UK involvement in international activities on advanced reactor systems – the UK is an active member of leading global forums such as the G8 and clearly wishes to play a role on international efforts associated with energy policy and sustainable development. If the UK wishes to retain a seat at the table in such international policy making activities, its capability in understanding advanced reactors and fuel cycles is one of the things it can bring. Any country taking sustainable development seriously in the mid 21st Century will need expertise in nuclear technology. The UK is well placed with a recognised pedigree in nuclear fuel cycle technology, its intention to deliver Generation III reactors in a competitive electricity market without Government subsidy and paradoxically its lack of vendor status means it can act impartially and independently of any preferred technology.
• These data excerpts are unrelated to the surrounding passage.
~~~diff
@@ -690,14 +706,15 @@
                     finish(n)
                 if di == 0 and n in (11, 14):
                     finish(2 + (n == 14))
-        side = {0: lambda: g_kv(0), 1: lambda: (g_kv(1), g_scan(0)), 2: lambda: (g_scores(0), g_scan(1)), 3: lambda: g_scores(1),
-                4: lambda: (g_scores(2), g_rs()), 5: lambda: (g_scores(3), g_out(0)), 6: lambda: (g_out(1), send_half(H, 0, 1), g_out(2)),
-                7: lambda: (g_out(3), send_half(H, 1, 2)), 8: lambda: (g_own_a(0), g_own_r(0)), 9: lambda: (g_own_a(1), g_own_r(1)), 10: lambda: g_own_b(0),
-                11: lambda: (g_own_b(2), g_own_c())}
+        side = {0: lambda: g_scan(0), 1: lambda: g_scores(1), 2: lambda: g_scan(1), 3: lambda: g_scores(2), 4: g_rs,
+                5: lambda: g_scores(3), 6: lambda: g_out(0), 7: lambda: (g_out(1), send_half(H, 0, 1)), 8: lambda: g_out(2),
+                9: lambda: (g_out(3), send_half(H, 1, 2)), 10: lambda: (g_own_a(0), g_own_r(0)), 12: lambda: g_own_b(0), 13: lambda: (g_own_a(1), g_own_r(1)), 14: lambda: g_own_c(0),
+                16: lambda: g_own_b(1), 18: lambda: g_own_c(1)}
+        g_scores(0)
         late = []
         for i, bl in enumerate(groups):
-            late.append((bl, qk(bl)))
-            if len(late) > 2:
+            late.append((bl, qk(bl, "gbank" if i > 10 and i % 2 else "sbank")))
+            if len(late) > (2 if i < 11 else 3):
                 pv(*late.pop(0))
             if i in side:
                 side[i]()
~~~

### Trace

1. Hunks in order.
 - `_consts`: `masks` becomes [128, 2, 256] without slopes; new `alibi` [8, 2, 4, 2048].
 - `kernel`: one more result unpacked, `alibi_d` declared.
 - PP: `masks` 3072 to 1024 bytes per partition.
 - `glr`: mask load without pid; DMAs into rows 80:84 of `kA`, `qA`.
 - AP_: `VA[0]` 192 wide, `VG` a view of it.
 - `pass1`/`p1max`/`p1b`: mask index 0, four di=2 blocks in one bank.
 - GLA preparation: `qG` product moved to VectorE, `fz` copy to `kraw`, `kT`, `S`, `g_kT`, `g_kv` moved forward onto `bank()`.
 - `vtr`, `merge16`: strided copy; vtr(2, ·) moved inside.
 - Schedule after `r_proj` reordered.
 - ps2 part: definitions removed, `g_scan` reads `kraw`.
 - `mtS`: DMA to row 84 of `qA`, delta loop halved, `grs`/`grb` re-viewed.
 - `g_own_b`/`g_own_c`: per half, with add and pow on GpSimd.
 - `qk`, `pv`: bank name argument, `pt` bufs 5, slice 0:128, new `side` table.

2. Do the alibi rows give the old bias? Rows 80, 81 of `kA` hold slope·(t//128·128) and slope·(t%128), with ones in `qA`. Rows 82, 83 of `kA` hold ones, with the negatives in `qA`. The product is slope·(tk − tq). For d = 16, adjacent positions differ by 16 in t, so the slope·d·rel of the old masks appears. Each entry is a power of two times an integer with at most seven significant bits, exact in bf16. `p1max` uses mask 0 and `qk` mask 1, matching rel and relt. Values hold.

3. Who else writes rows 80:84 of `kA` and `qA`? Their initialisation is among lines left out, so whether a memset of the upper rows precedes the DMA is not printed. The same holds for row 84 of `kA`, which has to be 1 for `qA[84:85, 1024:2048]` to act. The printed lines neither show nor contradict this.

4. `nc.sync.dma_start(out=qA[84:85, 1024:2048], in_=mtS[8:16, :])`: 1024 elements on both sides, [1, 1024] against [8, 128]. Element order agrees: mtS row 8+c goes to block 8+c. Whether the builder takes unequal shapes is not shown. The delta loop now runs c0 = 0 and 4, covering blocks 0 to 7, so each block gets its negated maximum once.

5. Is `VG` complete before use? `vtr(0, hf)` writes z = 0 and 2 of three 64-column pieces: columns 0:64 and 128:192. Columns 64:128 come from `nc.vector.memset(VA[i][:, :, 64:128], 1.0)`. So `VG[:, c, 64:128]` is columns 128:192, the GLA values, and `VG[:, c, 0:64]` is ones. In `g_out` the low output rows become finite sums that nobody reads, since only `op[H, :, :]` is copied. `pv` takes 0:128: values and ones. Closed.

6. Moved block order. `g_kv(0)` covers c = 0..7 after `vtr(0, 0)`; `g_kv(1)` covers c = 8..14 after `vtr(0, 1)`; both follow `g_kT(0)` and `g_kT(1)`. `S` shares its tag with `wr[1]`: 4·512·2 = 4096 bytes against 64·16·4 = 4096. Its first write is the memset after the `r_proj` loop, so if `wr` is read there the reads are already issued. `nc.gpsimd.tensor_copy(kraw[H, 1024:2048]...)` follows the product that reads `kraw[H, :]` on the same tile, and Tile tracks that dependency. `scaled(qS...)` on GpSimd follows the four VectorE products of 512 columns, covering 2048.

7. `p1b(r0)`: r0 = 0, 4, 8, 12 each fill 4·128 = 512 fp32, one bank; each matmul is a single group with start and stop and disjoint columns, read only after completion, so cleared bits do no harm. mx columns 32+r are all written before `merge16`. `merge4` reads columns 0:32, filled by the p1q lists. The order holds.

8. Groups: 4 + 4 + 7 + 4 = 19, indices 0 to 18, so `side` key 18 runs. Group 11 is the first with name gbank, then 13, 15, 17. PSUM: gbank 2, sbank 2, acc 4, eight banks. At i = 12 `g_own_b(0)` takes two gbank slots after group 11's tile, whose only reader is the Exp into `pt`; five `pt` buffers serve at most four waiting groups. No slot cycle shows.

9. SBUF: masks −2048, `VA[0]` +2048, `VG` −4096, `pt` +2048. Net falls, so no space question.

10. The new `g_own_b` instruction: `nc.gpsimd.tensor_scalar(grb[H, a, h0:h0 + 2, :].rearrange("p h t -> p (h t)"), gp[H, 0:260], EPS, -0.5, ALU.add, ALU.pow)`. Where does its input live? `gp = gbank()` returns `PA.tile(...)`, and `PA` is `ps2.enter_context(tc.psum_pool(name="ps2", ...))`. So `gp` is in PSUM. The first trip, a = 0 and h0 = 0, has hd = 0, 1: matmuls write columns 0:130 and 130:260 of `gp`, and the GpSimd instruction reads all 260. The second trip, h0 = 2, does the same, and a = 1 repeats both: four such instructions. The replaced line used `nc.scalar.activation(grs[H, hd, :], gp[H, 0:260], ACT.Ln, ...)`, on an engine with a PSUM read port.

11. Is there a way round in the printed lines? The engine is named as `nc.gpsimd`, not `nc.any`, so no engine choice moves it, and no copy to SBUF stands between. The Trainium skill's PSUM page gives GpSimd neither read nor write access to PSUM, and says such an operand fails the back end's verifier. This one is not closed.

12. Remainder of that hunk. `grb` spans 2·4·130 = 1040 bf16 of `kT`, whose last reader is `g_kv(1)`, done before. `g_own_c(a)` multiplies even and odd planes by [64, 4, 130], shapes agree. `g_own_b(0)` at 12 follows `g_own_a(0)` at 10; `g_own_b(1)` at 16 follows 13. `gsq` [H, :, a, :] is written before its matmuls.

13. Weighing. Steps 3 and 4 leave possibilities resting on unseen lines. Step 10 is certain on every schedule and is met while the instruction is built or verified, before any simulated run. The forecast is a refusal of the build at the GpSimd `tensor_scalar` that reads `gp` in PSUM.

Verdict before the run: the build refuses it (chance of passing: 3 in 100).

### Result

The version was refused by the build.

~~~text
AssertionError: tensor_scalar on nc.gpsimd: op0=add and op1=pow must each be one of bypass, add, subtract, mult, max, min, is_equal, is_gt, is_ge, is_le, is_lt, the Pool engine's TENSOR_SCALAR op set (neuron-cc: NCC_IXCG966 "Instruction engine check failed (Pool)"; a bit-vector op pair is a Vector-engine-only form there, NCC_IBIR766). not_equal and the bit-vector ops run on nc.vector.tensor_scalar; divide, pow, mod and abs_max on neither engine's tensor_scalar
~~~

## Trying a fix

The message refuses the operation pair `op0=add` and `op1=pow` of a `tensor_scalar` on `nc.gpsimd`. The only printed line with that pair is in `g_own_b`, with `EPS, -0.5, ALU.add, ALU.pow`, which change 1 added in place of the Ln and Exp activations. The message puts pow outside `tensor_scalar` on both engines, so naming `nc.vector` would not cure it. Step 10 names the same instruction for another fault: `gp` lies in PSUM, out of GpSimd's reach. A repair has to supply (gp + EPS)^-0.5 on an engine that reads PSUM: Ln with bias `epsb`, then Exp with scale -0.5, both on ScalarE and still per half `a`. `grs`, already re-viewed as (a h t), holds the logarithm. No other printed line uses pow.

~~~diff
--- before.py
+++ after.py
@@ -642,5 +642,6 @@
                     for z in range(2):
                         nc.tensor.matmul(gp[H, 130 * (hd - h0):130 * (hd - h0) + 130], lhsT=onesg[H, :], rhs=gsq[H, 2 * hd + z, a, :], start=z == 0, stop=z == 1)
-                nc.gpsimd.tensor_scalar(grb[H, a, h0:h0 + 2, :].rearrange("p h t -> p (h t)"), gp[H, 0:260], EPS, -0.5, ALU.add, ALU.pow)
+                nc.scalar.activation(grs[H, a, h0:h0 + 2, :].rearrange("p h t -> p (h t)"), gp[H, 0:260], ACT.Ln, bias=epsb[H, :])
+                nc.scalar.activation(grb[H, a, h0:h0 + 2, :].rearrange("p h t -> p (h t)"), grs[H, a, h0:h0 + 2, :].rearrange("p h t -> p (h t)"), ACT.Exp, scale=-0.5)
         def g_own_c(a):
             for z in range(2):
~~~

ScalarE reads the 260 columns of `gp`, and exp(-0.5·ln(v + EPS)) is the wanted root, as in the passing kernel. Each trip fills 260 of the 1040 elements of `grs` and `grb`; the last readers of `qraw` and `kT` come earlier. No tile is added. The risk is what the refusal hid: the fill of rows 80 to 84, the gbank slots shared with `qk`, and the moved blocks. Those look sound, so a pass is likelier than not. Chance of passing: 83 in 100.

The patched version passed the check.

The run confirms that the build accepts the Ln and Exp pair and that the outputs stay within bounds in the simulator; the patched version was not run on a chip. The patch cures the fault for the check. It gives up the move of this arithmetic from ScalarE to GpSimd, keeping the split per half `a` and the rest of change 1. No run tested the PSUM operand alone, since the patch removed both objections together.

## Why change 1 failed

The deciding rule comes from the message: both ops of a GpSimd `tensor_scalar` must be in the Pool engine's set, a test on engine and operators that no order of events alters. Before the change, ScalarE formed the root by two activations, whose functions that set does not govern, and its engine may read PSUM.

In summary there is a significant opportunity for academia in supporting the nuclear industry from both a research and teaching base. For young people science and engineering careers are well remunerated, exciting and challenging. This doesn’t mean young people should look to study nuclear engineering at the undergraduate Bachelors level. The industry is very clear that it wants good quality well rounded graduates in science and engineering subjects. The so-called nuclear “veneer” can then be developed through on-the-job training, continued professional development and higher level degree programmes. The University of Manchester already coordinates national MSc and Engineering Doctorate programmes. Through the Dalton Nuclear Institute at The University of Manchester the NTEC (Nuclear Engineering Technology Consortium) MSc brings together 11 of the UK’s universities that are involved in nuclear to provide a modular taught MSc course; with each partner university teaching in its respective area of expertise. In addition at the Doctoral level, The University of Manchester in partnership with Imperial College offers an Engineering Doctorate programme which a combination of PhD with business taught courses similar in an MBA and based approximately 70% in industry.
With the prospects associated with a global nuclear renaissance, the Centre for Nuclear Energy Technology will be very well placed to actively contribute to this exciting industrial sector.